En mathématiques, Paris-VI (Jussieu) rassemble 38,60 % des voeux des futurs étudiants quand Paris-XII-Val-de-Marne en rassemble 4,80 %, l'université Paris-XIII-Nord 1,70 % ou encore l'université Paris-VIII-Vincennes-Saint-Denis 0,50 %
Depuis la généralisation du portail « Admission postbac » en 2009, les bacheliers franciliens peuvent librement choisir leur université, ce qui a supprimé l'ancienne répartition géographique obligatoire par secteur. Cette liberté accrue révèle cependant des inégalités criardes : en droit, les trois universités parisiennes (Paris-I, Paris-II, Paris-V) captent 52 % des voeux contre seulement 5,6 % pour les deux universités de Seine-Saint-Denis réunies.
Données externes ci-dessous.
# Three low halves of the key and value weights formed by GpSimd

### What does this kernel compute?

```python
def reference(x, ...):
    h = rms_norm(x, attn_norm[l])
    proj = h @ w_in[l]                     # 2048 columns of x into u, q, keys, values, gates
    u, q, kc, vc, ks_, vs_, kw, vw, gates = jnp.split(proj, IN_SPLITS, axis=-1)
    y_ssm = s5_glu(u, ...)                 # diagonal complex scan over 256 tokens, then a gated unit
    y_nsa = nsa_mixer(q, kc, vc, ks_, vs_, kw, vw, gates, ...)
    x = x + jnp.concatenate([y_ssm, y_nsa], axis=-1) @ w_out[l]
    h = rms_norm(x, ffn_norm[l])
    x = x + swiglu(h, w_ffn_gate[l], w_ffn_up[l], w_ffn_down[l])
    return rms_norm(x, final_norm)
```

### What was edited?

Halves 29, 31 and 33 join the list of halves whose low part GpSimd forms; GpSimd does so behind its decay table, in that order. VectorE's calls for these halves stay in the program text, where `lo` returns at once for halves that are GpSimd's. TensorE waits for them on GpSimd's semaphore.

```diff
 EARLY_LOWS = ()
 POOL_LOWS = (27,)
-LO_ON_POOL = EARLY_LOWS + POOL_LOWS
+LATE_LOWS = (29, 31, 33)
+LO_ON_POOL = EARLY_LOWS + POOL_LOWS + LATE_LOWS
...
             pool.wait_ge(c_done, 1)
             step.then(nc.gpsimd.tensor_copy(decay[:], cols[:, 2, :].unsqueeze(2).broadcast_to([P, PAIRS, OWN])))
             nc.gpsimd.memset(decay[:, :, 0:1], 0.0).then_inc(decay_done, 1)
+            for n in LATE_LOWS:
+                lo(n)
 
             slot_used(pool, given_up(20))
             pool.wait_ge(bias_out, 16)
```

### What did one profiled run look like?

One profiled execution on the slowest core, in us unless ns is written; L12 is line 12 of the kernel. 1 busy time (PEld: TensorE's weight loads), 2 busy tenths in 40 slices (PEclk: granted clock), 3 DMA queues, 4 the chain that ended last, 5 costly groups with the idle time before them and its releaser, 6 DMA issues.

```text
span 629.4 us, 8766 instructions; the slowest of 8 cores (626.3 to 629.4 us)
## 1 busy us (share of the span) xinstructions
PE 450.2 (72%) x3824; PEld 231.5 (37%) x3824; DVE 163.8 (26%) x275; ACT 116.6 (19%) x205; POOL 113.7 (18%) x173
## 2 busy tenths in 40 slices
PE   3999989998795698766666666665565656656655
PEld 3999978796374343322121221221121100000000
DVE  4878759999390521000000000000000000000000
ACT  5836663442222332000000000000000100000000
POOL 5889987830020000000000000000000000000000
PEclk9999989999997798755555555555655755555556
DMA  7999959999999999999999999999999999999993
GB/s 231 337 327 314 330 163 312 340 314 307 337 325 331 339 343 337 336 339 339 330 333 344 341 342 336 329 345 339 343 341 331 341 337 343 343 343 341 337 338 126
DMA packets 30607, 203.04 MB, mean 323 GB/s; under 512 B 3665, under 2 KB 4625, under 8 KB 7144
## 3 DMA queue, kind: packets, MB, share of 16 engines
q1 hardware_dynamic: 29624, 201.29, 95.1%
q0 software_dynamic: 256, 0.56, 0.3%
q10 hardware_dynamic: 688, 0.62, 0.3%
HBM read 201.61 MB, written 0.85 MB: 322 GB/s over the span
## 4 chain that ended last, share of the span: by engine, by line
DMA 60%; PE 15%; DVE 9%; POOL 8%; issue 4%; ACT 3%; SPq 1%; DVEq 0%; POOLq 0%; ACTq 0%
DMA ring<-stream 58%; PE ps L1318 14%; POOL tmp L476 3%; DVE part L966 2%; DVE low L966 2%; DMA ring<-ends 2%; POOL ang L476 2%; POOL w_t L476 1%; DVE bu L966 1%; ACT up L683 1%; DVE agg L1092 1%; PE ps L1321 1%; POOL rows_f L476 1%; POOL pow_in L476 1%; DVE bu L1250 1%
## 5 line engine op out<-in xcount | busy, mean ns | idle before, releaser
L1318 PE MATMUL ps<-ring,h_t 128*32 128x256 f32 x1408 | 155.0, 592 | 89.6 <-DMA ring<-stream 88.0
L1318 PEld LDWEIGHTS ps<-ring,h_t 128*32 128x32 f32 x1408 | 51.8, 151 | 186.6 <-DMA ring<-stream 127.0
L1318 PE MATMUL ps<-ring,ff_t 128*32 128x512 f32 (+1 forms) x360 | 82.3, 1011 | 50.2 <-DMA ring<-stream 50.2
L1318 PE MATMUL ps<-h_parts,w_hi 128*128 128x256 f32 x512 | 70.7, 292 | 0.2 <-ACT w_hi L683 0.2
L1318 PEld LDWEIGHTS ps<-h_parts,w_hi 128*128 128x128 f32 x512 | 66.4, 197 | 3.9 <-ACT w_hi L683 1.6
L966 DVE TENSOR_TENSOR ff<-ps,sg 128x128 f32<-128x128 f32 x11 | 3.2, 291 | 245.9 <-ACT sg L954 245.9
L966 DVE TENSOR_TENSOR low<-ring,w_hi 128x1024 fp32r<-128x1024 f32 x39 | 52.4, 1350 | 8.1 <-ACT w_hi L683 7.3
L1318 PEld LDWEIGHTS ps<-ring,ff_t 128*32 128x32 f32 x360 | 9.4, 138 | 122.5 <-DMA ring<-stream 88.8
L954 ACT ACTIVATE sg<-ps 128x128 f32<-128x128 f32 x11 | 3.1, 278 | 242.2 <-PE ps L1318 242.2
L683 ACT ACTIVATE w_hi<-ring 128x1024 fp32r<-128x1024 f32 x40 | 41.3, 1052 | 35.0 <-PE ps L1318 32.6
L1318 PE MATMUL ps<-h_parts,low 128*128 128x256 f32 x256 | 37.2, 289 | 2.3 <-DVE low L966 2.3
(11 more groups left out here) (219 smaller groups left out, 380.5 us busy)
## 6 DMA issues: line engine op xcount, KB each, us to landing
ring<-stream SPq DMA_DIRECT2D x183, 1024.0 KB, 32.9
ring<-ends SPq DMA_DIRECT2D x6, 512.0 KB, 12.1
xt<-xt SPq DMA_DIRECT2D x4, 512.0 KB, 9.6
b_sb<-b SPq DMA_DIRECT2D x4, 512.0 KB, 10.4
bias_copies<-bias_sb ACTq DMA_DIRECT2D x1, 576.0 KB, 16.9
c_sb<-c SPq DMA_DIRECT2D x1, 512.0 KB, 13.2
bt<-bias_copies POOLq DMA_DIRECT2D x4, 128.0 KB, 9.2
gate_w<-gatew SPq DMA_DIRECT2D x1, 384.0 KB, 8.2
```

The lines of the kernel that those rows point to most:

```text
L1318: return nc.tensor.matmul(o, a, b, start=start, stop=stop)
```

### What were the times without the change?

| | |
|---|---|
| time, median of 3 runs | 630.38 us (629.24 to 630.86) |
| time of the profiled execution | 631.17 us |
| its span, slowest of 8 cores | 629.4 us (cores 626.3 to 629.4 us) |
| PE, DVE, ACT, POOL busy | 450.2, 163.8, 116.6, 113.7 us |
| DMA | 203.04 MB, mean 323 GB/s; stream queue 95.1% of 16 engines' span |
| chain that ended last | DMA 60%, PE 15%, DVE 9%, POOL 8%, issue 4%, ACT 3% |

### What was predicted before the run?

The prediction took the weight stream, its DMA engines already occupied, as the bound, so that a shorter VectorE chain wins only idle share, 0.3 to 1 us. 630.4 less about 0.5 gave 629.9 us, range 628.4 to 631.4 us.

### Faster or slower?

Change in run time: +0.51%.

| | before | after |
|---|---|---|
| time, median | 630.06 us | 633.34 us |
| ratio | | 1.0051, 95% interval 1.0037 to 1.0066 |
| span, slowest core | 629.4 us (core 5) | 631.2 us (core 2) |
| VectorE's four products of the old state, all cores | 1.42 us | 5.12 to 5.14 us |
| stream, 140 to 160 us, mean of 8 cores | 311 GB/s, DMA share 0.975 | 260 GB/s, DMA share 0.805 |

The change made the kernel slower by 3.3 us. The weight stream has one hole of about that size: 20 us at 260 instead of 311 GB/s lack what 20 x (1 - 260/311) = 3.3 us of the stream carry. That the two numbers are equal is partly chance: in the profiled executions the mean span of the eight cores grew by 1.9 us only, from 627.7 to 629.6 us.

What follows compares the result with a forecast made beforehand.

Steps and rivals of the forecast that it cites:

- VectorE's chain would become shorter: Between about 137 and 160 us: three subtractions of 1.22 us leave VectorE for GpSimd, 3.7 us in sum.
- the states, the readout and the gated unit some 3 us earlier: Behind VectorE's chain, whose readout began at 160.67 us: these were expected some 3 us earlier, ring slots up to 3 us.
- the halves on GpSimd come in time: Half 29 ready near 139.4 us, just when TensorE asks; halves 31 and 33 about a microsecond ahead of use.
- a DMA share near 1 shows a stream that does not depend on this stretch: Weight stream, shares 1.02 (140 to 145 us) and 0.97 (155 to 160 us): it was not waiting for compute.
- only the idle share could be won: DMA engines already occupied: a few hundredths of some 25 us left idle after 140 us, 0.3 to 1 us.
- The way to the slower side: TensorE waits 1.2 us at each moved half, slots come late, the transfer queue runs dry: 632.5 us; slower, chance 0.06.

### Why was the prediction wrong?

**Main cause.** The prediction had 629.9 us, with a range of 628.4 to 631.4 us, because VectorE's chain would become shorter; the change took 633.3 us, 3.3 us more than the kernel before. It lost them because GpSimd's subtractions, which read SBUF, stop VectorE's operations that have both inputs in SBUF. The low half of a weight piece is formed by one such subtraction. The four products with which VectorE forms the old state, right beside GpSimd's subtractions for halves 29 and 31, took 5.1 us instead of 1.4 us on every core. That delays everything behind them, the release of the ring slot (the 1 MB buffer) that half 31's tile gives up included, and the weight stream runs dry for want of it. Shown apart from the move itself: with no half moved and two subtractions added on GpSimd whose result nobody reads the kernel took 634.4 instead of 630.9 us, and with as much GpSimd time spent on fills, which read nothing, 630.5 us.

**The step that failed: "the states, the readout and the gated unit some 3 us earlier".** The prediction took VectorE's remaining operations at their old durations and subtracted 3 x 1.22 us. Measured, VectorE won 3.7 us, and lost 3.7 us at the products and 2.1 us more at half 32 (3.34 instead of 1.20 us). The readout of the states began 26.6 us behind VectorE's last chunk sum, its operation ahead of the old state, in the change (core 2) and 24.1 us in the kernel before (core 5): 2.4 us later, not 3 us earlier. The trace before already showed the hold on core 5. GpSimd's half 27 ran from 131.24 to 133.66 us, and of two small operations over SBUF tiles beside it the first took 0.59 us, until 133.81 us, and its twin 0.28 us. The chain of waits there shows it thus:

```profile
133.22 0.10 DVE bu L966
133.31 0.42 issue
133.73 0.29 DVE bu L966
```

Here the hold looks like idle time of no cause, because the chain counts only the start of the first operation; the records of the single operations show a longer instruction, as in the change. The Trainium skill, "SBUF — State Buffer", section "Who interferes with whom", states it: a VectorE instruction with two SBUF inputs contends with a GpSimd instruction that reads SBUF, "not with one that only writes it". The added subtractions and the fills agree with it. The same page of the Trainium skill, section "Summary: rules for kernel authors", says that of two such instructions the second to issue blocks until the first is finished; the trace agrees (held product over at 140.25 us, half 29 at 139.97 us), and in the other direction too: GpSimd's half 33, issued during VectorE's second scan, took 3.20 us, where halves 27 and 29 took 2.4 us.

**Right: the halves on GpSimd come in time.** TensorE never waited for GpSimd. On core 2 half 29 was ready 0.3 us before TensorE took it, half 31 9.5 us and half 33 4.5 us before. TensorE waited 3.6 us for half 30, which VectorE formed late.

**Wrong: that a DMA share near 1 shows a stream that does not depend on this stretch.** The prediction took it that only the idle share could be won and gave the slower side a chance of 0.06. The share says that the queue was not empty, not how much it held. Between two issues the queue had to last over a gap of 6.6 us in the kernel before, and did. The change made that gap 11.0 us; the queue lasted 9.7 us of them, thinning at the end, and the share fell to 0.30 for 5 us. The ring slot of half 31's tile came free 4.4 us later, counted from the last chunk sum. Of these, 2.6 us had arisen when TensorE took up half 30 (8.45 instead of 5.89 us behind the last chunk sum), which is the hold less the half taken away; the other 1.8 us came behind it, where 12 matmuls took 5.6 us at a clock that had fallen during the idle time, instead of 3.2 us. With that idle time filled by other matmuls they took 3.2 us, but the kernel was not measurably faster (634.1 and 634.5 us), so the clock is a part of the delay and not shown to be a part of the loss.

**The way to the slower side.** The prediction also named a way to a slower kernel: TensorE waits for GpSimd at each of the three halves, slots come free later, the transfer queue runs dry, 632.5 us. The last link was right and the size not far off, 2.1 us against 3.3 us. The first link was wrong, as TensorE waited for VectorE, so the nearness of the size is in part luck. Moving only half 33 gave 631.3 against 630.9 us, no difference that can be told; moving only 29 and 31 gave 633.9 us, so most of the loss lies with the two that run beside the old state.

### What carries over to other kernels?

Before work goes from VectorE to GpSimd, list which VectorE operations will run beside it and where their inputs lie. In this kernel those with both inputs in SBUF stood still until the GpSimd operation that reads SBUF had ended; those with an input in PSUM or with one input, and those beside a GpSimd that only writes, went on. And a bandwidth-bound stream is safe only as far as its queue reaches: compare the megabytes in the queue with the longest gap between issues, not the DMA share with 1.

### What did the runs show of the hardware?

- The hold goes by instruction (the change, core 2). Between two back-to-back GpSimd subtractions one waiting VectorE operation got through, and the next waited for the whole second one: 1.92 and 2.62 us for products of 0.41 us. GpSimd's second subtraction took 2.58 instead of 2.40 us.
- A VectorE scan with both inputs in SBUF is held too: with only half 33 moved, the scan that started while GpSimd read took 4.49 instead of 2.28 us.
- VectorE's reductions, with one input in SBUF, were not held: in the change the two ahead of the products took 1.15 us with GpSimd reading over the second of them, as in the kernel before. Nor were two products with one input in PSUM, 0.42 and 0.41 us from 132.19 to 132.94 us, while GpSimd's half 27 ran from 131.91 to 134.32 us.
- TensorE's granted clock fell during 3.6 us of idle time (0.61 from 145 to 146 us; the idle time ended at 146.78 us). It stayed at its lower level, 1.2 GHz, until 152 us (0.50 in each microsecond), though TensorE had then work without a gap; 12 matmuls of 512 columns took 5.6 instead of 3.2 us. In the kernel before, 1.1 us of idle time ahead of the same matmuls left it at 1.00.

En mathématiques, le déséquilibre est encore plus prononcé, avec Paris-VI rassemblant 38,6 % des demandes quand Paris-XIII-Nord n'en reçoit que 1,7 % et Paris-VIII seulement 0,5 %. En arts plastiques, Paris-I attire 83,5 % des candidatures face aux 16,5 % de Paris-VIII.
L'Unef dénonce l'émergence d'universités de « premier » et de « second » choix, tandis que l'administration Pécresse affirme que ce dispositif offre « plus de liberté » et garantit que 80 % des bacheliers sont déjà affectés à un établissement et que tous auront une inscription à la rentrée.